By Dana Sung and Alex LaSalvia
A group of 133 Boston University students released a statement on social media Tuesday under the name “Black BU” expressing their opposition to conservative pundit Ben Shapiro’s Nov. 13 talk, which is titled “America Was Not Built On Slavery, It Was Built On Freedom.”
“We do not speak for the 900 Black faces on this campus, but we do speak for the 133 students who mobilized on November 11, 2019,” the group wrote.
The students met Monday to organize and draft their statement and again Tuesday night to discuss the protest.
The group plans on having a “Black BU Mobilization” Wednesday in the Howard Thurman Center and marching at 4:30 p.m. from Marsh Plaza to Shapiro’s talk at the Track and Tennis Center in West Campus.
“Abandoned, triggered, frustrated, disheartened, devalued, infuriated, overwhelmed, ignored, and embarrassed of BU,” the group wrote. “This is how we feel. This is how BU has made us feel. This is how our peers, the Young Americans for Freedom and those who condone their actions have made us feel.”

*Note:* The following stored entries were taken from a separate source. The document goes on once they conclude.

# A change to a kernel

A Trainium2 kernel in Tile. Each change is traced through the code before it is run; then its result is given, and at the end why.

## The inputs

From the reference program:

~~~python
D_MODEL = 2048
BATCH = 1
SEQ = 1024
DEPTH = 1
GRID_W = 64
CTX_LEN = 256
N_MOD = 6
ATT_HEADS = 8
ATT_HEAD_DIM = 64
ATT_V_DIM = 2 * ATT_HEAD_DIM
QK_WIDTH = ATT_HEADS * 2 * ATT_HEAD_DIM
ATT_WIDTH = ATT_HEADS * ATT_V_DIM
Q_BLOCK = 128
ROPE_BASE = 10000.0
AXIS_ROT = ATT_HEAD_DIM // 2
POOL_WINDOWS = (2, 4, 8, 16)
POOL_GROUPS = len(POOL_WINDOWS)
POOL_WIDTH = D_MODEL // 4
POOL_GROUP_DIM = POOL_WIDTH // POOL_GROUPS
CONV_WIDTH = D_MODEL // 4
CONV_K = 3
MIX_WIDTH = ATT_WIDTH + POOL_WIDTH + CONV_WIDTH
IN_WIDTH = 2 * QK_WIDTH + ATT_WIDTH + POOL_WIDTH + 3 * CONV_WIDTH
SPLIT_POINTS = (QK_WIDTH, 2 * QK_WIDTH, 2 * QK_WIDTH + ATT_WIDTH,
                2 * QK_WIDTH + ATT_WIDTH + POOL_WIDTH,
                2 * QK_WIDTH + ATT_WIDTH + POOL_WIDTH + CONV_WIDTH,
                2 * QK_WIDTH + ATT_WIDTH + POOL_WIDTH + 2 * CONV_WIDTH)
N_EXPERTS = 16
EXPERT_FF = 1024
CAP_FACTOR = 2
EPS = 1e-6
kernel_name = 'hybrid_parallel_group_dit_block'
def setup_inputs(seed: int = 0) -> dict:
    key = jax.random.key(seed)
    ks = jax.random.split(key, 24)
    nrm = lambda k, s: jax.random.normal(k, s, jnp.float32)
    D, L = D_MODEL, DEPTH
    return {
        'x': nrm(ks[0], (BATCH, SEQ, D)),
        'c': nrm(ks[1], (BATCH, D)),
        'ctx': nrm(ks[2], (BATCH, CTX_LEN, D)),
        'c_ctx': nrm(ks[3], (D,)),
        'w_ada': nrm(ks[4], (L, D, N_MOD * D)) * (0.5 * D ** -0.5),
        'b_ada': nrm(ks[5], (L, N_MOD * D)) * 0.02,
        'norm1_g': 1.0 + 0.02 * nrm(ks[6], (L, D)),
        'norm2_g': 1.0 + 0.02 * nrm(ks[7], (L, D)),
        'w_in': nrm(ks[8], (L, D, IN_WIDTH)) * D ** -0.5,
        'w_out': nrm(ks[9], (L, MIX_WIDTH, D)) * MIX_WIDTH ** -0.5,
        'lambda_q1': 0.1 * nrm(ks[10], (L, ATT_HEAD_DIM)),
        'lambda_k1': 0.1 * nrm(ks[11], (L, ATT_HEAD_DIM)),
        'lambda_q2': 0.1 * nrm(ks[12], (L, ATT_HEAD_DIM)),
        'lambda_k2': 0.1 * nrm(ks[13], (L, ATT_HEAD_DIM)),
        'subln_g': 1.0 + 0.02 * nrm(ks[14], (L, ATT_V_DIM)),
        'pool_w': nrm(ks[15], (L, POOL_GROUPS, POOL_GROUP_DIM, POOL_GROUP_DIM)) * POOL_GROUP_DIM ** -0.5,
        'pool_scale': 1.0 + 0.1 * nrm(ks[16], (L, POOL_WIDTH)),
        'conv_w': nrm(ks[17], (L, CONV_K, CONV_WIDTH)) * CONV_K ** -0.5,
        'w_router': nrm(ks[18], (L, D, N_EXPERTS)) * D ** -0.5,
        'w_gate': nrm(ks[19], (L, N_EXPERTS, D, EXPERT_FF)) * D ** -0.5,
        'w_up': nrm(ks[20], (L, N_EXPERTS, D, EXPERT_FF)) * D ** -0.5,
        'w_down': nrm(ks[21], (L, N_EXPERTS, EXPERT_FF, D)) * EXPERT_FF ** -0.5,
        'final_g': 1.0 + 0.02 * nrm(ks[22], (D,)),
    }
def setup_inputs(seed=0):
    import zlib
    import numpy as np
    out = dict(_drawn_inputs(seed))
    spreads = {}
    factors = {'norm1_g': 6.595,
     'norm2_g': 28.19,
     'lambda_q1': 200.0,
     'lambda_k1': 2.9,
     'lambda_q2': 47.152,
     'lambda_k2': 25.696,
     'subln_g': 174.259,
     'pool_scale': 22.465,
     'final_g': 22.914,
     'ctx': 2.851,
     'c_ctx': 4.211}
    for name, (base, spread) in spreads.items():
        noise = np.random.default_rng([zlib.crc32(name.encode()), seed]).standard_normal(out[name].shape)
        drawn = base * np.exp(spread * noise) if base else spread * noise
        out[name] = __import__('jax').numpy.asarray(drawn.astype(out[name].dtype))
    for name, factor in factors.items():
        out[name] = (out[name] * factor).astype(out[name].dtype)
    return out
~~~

Black BU also talked about black history and black history in BU, specifically, and how important that aspect is in the context of the Ben Shapiro event.

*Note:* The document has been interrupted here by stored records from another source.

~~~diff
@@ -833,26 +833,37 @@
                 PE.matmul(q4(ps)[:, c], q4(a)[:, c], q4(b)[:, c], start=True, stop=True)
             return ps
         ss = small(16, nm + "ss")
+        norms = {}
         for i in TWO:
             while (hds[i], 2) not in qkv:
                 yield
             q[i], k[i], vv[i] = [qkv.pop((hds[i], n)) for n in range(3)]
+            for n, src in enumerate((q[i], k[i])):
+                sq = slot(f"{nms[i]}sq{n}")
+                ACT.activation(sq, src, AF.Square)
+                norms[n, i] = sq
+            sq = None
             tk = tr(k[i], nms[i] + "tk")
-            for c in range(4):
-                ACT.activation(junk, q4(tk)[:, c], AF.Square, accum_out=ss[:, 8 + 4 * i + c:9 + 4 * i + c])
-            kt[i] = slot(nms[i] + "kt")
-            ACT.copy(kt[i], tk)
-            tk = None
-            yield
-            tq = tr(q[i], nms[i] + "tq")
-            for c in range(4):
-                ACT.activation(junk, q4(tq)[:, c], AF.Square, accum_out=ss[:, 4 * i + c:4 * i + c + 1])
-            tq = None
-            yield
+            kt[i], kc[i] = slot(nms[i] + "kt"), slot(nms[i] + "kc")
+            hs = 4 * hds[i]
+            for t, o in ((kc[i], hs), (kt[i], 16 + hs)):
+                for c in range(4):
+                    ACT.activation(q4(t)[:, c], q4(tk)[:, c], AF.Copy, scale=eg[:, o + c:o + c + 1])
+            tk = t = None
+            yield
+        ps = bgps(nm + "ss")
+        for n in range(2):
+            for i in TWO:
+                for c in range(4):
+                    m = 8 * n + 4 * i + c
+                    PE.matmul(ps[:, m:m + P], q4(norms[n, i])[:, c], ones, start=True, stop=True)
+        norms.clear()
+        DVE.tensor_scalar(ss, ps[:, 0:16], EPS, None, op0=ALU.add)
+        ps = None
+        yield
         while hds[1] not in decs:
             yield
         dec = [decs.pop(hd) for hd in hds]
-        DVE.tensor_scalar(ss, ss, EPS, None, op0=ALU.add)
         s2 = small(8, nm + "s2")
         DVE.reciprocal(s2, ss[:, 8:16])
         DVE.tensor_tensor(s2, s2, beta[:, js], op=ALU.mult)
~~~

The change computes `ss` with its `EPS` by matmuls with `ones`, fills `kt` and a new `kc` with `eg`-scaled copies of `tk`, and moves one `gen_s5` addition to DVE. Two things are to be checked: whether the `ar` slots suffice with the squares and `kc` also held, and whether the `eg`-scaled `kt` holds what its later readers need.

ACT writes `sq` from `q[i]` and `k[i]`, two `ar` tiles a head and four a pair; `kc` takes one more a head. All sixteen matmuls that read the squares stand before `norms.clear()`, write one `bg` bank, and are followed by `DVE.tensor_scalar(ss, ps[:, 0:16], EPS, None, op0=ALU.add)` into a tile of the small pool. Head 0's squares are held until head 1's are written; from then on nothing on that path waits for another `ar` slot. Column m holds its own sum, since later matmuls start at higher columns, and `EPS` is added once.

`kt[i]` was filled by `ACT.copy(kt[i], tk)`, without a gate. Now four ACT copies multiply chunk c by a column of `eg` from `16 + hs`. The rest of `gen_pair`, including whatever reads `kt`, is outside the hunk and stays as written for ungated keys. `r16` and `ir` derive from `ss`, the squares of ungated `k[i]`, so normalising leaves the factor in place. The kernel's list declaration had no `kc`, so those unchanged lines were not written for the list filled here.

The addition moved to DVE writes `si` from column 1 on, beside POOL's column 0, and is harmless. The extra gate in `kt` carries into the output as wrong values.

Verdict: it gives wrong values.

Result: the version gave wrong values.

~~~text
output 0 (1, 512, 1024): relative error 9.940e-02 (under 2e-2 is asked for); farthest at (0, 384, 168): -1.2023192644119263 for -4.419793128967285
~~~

“This school constantly boasts about their most famous alumni, Dr. Martin Luther King, Jr.,” the group wrote, “but by endorsing a conversation titled, ‘America Was Not Built on Slavery, It Was Built on Freedom’ this institution is ostracizing the very community that Dr. Martin Luther King Jr. fought for.”
Shapiro responded to Black BU’s statement to The Daily Wire, saying he has never downplayed the significance of slavery.
“It’s supremely typical of campus radicals to dismiss the content of a speech they haven’t heard, and to pre-emptively mischaracterize its content,” Shapiro said. “The darknesses of our past are an essential part of our story, but they are not what makes America unique and special.”